WORK REQUIRED
Instruction for the data below: set down exactly the lines from the line with "the PE wait" to the line with "preceding wait leave.", inclusive, and no others.

DATA EXTRACTS
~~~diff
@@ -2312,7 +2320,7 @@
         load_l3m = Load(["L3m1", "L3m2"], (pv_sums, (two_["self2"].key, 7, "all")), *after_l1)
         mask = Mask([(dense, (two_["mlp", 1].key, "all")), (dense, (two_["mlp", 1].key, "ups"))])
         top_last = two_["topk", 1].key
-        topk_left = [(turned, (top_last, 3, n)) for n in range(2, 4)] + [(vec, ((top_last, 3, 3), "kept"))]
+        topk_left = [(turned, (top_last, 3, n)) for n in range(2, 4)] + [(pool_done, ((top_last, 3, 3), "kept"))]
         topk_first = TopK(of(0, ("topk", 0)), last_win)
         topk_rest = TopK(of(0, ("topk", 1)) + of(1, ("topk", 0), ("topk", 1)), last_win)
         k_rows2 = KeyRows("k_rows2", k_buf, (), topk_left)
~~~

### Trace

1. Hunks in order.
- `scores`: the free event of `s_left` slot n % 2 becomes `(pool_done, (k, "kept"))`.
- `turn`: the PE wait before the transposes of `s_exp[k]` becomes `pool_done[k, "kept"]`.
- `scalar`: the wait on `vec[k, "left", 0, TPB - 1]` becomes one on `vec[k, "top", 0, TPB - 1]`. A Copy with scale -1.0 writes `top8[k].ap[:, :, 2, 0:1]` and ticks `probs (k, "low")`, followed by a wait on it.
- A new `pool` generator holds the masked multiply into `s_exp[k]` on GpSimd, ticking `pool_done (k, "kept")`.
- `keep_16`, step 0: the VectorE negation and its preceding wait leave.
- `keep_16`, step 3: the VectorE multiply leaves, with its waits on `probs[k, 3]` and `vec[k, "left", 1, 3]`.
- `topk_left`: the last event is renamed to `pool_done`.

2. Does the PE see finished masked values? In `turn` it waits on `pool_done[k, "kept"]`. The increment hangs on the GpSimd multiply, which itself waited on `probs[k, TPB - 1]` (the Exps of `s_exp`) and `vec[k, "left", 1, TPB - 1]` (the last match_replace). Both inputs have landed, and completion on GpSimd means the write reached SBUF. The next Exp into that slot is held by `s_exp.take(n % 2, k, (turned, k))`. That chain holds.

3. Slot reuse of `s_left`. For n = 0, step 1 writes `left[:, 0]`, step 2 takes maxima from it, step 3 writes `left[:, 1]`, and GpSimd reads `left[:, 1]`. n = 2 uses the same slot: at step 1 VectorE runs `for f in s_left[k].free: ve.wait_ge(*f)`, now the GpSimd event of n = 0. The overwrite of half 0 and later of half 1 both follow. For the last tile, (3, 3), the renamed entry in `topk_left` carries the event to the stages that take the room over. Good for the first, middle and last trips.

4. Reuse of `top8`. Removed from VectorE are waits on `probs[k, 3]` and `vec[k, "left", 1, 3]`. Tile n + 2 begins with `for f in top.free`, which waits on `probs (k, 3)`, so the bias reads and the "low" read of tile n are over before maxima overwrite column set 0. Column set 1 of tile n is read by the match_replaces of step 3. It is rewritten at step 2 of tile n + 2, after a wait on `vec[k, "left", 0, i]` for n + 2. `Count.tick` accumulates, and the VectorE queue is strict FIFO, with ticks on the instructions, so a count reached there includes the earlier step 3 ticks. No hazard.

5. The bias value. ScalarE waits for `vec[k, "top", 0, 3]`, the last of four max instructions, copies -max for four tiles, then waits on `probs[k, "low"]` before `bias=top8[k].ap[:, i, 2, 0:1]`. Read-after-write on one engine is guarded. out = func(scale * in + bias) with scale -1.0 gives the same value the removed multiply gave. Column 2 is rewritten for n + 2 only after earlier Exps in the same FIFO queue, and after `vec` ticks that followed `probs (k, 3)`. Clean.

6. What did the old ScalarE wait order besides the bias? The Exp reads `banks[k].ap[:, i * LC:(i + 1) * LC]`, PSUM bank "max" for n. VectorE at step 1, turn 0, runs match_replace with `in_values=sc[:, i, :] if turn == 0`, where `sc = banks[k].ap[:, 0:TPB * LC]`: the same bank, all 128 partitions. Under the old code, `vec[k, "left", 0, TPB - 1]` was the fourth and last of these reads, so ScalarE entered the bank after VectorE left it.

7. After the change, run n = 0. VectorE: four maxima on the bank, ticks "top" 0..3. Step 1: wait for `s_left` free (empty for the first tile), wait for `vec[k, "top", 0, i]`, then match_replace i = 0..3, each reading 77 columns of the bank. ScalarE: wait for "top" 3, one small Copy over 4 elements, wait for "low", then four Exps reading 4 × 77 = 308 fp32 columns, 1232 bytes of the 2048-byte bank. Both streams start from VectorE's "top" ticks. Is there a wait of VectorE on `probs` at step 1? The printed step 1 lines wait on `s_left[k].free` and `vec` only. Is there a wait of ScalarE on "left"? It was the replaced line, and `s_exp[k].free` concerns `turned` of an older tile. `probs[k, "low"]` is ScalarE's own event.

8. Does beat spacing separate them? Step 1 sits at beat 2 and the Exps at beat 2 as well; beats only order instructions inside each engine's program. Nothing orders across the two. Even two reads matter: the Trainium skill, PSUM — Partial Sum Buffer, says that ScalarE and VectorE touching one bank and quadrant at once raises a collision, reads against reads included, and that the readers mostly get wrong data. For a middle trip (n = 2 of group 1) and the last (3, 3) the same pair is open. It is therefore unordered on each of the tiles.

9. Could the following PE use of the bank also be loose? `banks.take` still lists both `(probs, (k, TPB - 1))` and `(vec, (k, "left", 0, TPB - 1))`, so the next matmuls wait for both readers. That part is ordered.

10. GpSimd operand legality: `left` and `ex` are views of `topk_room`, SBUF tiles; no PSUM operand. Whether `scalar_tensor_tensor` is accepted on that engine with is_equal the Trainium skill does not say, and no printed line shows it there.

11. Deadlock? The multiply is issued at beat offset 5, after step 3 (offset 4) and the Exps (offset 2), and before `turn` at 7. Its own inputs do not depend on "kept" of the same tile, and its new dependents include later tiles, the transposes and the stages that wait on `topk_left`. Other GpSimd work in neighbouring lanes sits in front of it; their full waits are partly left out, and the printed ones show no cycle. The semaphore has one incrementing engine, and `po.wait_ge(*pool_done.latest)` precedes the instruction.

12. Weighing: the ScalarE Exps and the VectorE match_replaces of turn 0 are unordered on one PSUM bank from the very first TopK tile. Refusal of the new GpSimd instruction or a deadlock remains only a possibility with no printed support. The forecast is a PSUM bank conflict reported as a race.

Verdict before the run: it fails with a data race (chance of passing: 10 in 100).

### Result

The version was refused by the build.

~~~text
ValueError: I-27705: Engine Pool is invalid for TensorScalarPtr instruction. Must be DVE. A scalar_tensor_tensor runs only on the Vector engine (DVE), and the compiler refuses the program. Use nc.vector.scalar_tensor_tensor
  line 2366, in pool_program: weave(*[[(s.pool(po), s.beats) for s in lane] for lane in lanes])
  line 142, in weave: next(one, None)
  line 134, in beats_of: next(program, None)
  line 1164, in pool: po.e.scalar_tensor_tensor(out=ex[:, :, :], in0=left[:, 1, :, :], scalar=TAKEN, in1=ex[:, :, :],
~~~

ANSWER FOR THE TASK
- `turn`: the PE wait before the transposes of `s_exp[k]` becomes `pool_done[k, "kept"]`.
- `scalar`: the wait on `vec[k, "left", 0, TPB - 1]` becomes one on `vec[k, "top", 0, TPB - 1]`. A Copy with scale -1.0 writes `top8[k].ap[:, :, 2, 0:1]` and ticks `probs (k, "low")`, followed by a wait on it.
- A new `pool` generator holds the masked multiply into `s_exp[k]` on GpSimd, ticking `pool_done (k, "kept")`.
- `keep_16`, step 0: the VectorE negation and its preceding wait leave.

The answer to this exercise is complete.